В соседней палате жили девушки. У них была довольно дружная шайка-лейка, которая еще больше сплотилась с приходом новенькой. Она была москвичка, держалась очень непосредственно и была довольно-таки ничего... Потом, когда у нее из пальца брали кровь, она неожиданно для всех упала в обморок. В палату ее увезли на кресле. Она была ужасно бледная и смотрела жалобно. Она пробыла в ВНЦХ примерно неделю, потом ее выписали за недостаточностью улик. В ночь перед ее выпиской за стеной в соседней палате слышалась песня: "Бологое, Бологое, Бологое, это где-то между Ленинградом и Москвой..." Песня исполнялась нестройным, но дружным хором. У их магнитофона сели батарейки и они брали шнур от моей бритвы, но он кажется не подошел. В ту ночь я был один в палате. На следующее утро в столовой они спели куплет какой-то песни всем столом. Все посмотрели на них, а они сказали чтобы на них не смотрели, потому-что они не сумасшедшие. Потом, когда она уходила, уже выписавшись, она заплакала, но через несколько дней пришла в гости - она же москвичка.

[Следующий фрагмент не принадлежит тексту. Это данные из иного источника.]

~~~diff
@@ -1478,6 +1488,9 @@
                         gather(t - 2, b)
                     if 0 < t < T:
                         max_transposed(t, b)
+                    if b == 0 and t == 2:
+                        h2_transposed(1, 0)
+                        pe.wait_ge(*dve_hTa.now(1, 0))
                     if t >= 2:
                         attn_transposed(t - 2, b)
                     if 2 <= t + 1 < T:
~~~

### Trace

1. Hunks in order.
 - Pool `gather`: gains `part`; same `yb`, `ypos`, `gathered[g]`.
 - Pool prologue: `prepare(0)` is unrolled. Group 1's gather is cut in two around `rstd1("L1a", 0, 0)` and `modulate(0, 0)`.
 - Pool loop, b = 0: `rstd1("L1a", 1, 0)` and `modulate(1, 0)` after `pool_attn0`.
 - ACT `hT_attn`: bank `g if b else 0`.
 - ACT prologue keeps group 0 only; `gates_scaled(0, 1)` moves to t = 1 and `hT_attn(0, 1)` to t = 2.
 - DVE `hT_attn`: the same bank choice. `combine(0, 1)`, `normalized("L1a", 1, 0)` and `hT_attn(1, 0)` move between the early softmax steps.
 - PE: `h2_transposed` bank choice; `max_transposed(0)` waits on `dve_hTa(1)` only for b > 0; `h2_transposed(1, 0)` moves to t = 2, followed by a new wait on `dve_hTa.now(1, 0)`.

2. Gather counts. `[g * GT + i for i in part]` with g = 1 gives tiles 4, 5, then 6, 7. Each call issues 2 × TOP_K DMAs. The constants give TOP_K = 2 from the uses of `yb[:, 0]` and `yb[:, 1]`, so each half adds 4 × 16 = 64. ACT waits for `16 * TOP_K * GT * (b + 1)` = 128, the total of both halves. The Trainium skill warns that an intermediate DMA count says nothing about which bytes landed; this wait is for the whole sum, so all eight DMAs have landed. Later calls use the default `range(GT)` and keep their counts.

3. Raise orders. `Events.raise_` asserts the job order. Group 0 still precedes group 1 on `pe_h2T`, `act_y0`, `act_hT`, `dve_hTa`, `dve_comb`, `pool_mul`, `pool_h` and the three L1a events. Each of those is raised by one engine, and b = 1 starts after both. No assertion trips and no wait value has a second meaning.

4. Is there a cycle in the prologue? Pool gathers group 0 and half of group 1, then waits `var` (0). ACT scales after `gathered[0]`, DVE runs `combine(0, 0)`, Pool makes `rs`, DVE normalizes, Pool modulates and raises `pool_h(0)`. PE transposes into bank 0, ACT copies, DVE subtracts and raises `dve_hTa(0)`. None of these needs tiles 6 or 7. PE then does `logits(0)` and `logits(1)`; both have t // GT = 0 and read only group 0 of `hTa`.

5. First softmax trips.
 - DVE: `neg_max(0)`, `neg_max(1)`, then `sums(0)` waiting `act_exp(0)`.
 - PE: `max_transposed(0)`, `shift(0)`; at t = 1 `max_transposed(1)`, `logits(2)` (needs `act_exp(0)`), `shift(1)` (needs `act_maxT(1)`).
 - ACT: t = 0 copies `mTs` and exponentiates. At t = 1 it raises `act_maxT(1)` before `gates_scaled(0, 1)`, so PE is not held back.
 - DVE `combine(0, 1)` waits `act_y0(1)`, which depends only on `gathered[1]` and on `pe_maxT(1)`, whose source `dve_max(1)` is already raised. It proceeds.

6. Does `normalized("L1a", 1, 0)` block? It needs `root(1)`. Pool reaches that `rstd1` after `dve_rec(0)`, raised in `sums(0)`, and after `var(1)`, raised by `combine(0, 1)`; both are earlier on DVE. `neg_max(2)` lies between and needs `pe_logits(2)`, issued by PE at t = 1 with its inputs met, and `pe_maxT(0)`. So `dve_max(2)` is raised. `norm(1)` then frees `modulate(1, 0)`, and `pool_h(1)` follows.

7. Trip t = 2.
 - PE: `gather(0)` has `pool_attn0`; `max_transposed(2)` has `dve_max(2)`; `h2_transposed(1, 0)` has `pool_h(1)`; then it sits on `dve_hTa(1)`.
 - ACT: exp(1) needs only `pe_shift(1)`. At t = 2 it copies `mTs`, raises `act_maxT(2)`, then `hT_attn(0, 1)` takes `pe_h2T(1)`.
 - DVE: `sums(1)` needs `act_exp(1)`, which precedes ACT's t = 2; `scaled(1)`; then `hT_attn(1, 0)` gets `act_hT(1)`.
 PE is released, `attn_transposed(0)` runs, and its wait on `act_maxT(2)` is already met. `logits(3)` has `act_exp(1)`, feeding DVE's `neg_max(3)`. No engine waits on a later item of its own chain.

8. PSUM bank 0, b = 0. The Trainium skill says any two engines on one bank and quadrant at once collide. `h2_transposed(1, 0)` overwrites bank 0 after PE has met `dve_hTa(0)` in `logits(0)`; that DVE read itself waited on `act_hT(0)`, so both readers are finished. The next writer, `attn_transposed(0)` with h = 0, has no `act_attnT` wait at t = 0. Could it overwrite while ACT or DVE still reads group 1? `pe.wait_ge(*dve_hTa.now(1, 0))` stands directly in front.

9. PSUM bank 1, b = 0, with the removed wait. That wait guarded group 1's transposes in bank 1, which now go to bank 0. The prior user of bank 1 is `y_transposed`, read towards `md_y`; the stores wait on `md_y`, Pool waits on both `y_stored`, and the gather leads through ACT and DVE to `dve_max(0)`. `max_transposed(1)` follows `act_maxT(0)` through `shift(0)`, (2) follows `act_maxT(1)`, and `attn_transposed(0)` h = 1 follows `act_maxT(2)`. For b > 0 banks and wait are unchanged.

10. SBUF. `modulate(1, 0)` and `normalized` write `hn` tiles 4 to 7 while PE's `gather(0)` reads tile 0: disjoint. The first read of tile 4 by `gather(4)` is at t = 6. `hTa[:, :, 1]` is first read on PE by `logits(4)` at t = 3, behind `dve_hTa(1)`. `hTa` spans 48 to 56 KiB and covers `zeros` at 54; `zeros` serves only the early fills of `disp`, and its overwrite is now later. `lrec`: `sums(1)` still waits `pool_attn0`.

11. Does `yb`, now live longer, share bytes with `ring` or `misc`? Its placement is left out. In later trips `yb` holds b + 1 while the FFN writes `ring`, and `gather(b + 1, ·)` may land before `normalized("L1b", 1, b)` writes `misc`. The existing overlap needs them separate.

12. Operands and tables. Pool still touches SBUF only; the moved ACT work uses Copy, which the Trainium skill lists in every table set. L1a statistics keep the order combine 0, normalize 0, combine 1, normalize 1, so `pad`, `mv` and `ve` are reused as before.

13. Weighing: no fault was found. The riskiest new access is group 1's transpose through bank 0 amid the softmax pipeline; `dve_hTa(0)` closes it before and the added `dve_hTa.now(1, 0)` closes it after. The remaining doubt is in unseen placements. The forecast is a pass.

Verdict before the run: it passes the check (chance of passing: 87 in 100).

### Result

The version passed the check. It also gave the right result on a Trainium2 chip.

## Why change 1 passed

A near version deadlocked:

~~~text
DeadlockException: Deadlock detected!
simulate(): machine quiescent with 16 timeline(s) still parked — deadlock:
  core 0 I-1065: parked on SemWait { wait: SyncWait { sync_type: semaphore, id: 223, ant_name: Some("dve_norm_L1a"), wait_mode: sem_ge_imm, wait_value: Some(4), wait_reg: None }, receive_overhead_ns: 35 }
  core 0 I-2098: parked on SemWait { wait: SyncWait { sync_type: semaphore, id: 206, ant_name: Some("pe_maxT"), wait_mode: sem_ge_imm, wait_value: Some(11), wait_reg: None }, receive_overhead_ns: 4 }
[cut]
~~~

Какие еще конкретные воспоминания?
Помню как я катал Славку по полу на лифтерской площадке. Я тянул его за руку и он скользил тапками по каменному полу. Помню как мы гуляли с ним по этажам и смотрели из каких окон что видно. Как забрели на 4-й этаж, где был свален строительный мусор и кругом были одни трубы. Какой-то странный, лишний этаж. Помню как ходили со Славкой и Абдулазисом по 7-му административному этажу и смотрели картины на стенах. А на 10-м и 11-м этажах смотрели аквариумы с рыбами.
Не знаю как где, но в ВНЦХ после операции уже на второй день заставляют вставать и ходить. Но Саньке (уже другому, не вышеупомянутому) после операции долго не разрешали вставать. Он лежал в той же палате, что и Славка. Помню, как я сидел у его кровати и он рассказывал мне истории из своей и чужой жизни. На койке рядом играла в карты молодежь в том числе и Славка. Потом Славка на что-то обиделся, ни слова не говоря, пошел, лег на свою койку, снял носки и закатал зачем-то штаны до колен. Полежал, потом встал, обулся и подошел к нам: рубаха на выпуск, сверху мастерка, одна штанина распустилась другая закатанная. Вобщем вид потрясающий. Мы с Санькой так и покатились над этим чудо-ребенком.
Перед операцией у меня вдруг начал резаться зуб мудрости. Это был по-моему последний зуб мудрости и резался он как-то изощренно и долго. Я пожаловался врачам и меня направили к зубному. И вот, я с направлением в руке, через задний лифт, через дверь с надписью "Проход запрещен", через застекленный переход иду в старый корпус. Спускаюсь на первый этаж. Жду возле кабинета. Вышагиваю по коридору, стараясь совпадать с периодами кафельного узора на полу. Вызывают. Усаживаюсь в кресло. Без лишних разговоров мне начинают спиливать зубы. Мелькает хромистая сталь. На зуб мне кладут пахучее лекарство. Читают лекцию о борьбе с зубными камнями. На стене висит плакат с парусником ("Крузенштерн"?). Врачи рассматривают какие-то слайды.